Life in college was exciting but also had its own share of heartburns. For a girl who was engrossed in her own myriad pursuits, Niky did not mind how differently she was being treated by some girls who came from privileged families, or how they were favored by some teachers. But it hurt when help was not forthcoming in times of need. When the college was planning to take the girls for a trip to a hill station, Niky had to convince her teacher that she too wanted to go with them. We were a little apprehensive too, but she was able to impress upon us that she would be able to manage.
As luck would have it, during the last minute, the suitcase handle came off and she had to change her suitcase in a hurry. In the process, she forgot to shift her wallet to the new box. On reaching the destination, to her horror, she found that she did not have any money on her. With some difficulty, she got a little money from a teacher to buy water bottles. On one occasion, a group of girls invited her to have coffee with them after a local tour. She had her coffee and thanked the girls.

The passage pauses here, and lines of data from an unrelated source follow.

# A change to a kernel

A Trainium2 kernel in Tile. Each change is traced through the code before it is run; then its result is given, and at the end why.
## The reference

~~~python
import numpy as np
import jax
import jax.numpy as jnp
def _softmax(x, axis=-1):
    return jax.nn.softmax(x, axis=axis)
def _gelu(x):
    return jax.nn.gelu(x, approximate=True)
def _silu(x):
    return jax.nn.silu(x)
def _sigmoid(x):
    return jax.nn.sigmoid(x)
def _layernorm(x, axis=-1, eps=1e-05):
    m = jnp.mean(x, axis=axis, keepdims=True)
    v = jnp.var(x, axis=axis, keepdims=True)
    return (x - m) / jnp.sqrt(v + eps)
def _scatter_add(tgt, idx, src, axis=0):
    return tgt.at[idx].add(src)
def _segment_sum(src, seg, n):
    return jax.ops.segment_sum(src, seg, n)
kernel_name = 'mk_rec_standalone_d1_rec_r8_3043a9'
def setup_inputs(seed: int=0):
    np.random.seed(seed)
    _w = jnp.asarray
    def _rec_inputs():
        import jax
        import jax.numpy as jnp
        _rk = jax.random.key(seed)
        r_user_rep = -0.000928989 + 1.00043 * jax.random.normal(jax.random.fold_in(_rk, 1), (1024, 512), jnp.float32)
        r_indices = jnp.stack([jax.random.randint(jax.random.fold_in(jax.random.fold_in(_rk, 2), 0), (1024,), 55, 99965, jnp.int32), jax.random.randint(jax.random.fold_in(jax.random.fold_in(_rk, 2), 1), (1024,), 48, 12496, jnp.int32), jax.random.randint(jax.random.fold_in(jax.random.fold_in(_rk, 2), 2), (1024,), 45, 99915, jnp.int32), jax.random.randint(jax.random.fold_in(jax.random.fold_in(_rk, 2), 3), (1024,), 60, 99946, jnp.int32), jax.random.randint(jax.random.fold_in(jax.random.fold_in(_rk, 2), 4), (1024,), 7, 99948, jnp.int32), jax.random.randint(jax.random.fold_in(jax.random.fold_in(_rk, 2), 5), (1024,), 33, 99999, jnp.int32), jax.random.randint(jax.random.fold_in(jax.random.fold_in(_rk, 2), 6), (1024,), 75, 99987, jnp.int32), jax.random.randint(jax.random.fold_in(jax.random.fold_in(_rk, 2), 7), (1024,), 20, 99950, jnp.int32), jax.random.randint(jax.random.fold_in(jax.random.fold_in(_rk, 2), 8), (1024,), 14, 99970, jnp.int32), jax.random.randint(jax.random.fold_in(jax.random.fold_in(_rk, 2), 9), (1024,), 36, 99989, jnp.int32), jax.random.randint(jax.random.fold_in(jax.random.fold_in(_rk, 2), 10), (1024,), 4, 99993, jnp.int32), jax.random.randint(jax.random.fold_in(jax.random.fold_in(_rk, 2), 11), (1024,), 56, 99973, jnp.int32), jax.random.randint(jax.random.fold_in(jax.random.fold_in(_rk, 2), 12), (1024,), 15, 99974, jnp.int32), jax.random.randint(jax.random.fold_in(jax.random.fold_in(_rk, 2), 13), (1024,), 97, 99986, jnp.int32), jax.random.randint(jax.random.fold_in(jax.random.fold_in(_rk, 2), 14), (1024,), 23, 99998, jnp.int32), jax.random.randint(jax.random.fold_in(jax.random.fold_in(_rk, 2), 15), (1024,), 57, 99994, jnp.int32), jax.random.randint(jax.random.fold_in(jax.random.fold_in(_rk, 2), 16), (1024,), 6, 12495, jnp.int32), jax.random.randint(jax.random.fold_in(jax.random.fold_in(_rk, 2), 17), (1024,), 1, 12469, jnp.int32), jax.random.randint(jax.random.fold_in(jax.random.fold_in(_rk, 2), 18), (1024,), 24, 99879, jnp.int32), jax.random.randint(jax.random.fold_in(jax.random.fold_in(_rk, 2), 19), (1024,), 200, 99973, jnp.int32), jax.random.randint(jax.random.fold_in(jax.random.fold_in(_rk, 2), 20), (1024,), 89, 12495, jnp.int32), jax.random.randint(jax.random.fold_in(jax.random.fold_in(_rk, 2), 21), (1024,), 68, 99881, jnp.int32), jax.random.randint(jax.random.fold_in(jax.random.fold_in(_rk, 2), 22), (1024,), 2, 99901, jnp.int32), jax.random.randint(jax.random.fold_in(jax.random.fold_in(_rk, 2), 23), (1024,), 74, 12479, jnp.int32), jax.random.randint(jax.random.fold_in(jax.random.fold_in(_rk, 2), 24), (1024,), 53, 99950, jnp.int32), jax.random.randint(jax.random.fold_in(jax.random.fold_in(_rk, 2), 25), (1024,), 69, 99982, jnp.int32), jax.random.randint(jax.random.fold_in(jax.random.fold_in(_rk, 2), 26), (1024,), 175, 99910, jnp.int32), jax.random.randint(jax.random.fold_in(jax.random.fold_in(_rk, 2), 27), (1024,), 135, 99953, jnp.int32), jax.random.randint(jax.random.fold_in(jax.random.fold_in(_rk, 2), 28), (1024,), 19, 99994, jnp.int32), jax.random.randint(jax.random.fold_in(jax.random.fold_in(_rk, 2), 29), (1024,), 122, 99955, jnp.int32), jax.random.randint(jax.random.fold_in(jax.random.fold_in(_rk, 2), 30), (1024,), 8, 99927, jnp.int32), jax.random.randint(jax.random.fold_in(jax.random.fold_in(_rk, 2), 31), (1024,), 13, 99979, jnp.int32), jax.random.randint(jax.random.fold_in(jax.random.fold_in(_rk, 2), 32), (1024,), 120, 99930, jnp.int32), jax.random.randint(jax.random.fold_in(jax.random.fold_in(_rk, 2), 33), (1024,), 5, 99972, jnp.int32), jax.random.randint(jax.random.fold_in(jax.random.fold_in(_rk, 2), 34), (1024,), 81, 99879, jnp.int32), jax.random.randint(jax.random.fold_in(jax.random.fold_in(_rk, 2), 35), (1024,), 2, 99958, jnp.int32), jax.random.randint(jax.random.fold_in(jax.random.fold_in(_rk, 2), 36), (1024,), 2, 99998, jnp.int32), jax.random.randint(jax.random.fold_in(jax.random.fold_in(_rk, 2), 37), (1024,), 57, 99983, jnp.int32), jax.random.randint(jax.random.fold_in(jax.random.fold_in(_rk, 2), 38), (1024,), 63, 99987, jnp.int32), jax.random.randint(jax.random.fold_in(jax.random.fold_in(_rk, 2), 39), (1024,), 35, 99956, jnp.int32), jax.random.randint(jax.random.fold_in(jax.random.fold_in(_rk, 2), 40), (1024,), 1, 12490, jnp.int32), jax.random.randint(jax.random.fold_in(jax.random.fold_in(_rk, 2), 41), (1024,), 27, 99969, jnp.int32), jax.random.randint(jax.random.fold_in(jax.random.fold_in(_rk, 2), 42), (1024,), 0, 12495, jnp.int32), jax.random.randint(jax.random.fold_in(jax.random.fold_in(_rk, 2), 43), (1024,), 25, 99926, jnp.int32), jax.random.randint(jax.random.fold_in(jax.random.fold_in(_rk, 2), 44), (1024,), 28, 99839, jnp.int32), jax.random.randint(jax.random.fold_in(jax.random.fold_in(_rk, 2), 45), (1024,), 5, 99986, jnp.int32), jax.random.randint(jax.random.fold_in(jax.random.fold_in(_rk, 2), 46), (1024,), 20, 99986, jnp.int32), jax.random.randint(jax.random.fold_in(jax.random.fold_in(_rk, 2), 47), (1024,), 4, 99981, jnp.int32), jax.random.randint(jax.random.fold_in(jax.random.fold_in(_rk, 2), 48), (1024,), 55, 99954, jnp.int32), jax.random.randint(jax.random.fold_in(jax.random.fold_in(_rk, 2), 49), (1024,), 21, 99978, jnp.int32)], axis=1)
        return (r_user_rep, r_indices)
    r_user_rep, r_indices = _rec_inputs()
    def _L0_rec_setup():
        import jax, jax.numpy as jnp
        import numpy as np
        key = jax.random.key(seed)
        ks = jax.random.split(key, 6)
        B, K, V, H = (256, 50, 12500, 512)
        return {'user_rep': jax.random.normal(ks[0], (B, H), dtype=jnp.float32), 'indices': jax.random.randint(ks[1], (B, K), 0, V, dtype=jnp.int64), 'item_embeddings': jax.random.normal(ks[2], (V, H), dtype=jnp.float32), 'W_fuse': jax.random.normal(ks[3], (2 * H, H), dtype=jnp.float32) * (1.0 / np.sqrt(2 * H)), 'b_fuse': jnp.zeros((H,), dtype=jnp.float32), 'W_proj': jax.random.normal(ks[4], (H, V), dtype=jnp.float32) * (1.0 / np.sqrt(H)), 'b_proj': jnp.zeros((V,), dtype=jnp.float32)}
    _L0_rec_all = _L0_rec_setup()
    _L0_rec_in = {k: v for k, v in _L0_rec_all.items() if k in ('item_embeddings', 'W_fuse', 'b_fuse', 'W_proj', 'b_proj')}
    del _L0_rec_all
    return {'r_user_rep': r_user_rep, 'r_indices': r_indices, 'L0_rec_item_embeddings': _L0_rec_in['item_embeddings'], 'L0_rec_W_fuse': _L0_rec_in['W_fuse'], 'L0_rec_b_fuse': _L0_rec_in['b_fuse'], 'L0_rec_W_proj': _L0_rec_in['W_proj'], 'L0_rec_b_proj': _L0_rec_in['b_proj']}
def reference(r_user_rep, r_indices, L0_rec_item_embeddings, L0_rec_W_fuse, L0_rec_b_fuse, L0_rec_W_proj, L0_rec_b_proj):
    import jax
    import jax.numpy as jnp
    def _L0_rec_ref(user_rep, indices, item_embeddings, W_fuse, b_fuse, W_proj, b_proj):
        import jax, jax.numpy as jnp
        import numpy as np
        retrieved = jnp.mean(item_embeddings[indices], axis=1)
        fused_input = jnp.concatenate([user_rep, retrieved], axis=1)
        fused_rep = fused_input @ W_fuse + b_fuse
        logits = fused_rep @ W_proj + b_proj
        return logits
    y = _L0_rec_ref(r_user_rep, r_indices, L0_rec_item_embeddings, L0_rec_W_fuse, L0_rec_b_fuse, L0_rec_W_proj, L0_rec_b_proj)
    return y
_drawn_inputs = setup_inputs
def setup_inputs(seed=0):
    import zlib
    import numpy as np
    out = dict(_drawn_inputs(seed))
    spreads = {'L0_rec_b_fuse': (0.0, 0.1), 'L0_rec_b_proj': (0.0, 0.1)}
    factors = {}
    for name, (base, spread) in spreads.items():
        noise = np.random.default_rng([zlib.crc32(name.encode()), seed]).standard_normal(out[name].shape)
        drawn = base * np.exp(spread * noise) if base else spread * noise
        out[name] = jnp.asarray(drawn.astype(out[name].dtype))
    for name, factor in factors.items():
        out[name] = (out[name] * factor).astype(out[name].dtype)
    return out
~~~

To her surprise, one of the girls, who belonged to a family of cinema and medical personalities, asked her to pay for her coffee and when she said she had no money, the girl taunted her saying, “If you did not have six rupees to pay for a coffee, why did you join us?” Niky gave back the six rupees when she returned to Chennai. This is one instance, which throws light on the fact that we need to teach our children and young adults to be sensitive towards others, especially to those who have health issues.

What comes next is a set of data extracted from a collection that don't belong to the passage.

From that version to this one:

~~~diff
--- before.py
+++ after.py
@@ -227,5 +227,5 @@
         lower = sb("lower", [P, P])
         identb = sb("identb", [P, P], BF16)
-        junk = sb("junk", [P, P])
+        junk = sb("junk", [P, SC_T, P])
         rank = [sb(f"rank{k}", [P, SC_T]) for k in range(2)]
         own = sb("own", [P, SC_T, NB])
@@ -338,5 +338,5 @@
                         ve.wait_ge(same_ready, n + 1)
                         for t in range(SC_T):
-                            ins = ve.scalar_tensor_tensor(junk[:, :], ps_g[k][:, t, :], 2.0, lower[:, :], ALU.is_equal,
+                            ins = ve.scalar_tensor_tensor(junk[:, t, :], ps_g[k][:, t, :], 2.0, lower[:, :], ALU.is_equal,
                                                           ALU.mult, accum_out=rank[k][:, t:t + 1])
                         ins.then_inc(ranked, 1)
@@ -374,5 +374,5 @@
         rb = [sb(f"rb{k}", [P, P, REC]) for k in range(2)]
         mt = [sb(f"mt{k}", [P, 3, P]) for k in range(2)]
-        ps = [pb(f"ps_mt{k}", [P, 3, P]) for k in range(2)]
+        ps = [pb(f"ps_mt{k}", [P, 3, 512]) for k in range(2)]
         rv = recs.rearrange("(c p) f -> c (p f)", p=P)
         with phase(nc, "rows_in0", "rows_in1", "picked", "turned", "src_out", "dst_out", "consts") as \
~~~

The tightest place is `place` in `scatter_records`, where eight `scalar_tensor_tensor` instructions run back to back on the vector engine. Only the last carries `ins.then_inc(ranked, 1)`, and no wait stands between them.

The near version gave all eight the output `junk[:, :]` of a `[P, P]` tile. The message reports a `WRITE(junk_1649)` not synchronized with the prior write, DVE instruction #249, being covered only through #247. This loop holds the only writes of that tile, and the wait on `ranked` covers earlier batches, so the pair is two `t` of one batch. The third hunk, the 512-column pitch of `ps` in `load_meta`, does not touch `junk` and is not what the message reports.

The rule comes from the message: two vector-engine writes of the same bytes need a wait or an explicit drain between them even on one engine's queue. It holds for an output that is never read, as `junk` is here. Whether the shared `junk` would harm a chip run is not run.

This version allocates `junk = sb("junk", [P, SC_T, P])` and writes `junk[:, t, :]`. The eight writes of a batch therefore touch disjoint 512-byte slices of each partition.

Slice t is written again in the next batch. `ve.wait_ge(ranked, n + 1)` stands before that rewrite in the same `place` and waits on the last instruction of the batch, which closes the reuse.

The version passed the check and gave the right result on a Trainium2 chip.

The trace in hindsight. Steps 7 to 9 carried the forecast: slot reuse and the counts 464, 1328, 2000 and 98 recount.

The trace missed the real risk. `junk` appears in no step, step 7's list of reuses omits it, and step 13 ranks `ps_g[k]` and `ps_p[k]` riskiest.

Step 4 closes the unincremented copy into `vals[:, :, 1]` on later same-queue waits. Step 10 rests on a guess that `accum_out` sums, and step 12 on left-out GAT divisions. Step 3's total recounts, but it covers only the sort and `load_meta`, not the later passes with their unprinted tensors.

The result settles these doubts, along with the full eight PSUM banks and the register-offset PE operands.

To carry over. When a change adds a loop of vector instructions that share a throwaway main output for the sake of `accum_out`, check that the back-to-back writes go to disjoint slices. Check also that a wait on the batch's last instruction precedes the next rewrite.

Niky continued to write for The Hindu, The New Indian Express, India Today and other publications. She won the Duchess Club Real Woman Achiever Award for her writings in national newspapers and magazines and received the award from actor Surya.

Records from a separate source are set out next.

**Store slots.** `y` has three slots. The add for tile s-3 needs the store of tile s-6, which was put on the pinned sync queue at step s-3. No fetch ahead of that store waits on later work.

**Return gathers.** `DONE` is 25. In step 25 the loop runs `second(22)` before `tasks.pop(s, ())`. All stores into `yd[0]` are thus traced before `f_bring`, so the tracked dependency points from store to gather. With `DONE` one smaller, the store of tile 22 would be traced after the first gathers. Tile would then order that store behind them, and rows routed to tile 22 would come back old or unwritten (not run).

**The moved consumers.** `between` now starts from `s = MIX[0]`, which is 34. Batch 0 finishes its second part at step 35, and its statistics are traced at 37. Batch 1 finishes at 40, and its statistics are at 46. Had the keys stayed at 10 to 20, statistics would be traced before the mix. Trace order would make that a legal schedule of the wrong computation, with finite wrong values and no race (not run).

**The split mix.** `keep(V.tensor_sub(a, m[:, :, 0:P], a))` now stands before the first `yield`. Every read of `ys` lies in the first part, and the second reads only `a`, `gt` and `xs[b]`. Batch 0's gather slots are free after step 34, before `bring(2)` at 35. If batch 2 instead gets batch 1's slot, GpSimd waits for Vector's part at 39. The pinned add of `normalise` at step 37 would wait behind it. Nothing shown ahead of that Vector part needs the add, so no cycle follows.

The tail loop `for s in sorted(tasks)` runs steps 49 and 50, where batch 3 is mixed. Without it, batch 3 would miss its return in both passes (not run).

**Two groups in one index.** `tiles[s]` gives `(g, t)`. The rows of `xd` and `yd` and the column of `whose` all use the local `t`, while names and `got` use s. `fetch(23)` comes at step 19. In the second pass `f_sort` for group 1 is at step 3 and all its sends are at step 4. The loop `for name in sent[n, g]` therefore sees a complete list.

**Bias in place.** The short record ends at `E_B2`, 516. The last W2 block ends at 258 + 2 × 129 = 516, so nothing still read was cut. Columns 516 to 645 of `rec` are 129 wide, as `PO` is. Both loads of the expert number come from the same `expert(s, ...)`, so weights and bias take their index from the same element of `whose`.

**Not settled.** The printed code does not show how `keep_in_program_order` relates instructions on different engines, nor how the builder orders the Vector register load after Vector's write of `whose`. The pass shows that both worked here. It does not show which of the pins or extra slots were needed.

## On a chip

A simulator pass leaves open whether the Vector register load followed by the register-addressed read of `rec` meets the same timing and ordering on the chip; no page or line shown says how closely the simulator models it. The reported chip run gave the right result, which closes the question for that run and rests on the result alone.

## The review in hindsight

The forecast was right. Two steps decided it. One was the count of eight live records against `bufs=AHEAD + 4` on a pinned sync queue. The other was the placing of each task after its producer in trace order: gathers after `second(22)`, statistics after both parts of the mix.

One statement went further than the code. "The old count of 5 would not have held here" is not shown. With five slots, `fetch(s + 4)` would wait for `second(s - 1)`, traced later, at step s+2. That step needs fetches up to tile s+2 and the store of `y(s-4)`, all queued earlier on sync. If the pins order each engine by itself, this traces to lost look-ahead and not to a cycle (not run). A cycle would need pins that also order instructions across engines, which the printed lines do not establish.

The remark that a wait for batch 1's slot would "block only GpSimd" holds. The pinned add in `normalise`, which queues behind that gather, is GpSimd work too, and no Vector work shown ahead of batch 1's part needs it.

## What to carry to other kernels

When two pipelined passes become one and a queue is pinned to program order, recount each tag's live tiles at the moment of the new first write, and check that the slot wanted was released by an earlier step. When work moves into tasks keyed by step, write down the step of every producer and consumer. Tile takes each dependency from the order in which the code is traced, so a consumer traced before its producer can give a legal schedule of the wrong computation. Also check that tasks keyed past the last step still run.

Niky became a finalist in Miss Sarang contest conducted by IIT Madras, winning several rounds of competitions, which was probably the first window that opened up for her to become a writer. Here she met a student of Business who wanted to collaborate with her to write on entrepreneurs for The New Indian Express, where she was writing. They ran a column together for a few weeks and then the idea of a book came up. Thus,’ The Voyage to Excellence’ was conceived, the first-ever book to be written by a student on 21 top women business leaders of India.
Her associate who partnered with her in this enterprise requested to be mentioned as a co-author and the book rolled out in 2004. But the networking, interviews in Mumbai, Delhi and other cities as well as the writing process were very challenging. Niky did not mind the challenges as long as she could follow her passion.
Note: In this series, I will be putting down facts and events that have happened to me as a matter of fact. Anything I say in these articles is based on my own understanding and experiences and not on any scientific research. I would also like to mention here that I would be drawing upon those experiences of my eventful life, which I believe are relevant to the discussion of the emergence of autoimmune conditions in my child, who we think is different from many other children. I will be trying to make it as relevant to parents of T1D children as possible, but with a plea not to infer anything, compare or follow any of the practices we as a family followed. Simply because, every family is different, every child is different and so are circumstances. The takeaway should be confined to the existence of various possibilities, opportunities and a positive approach toward creating a fulfilling life for your child.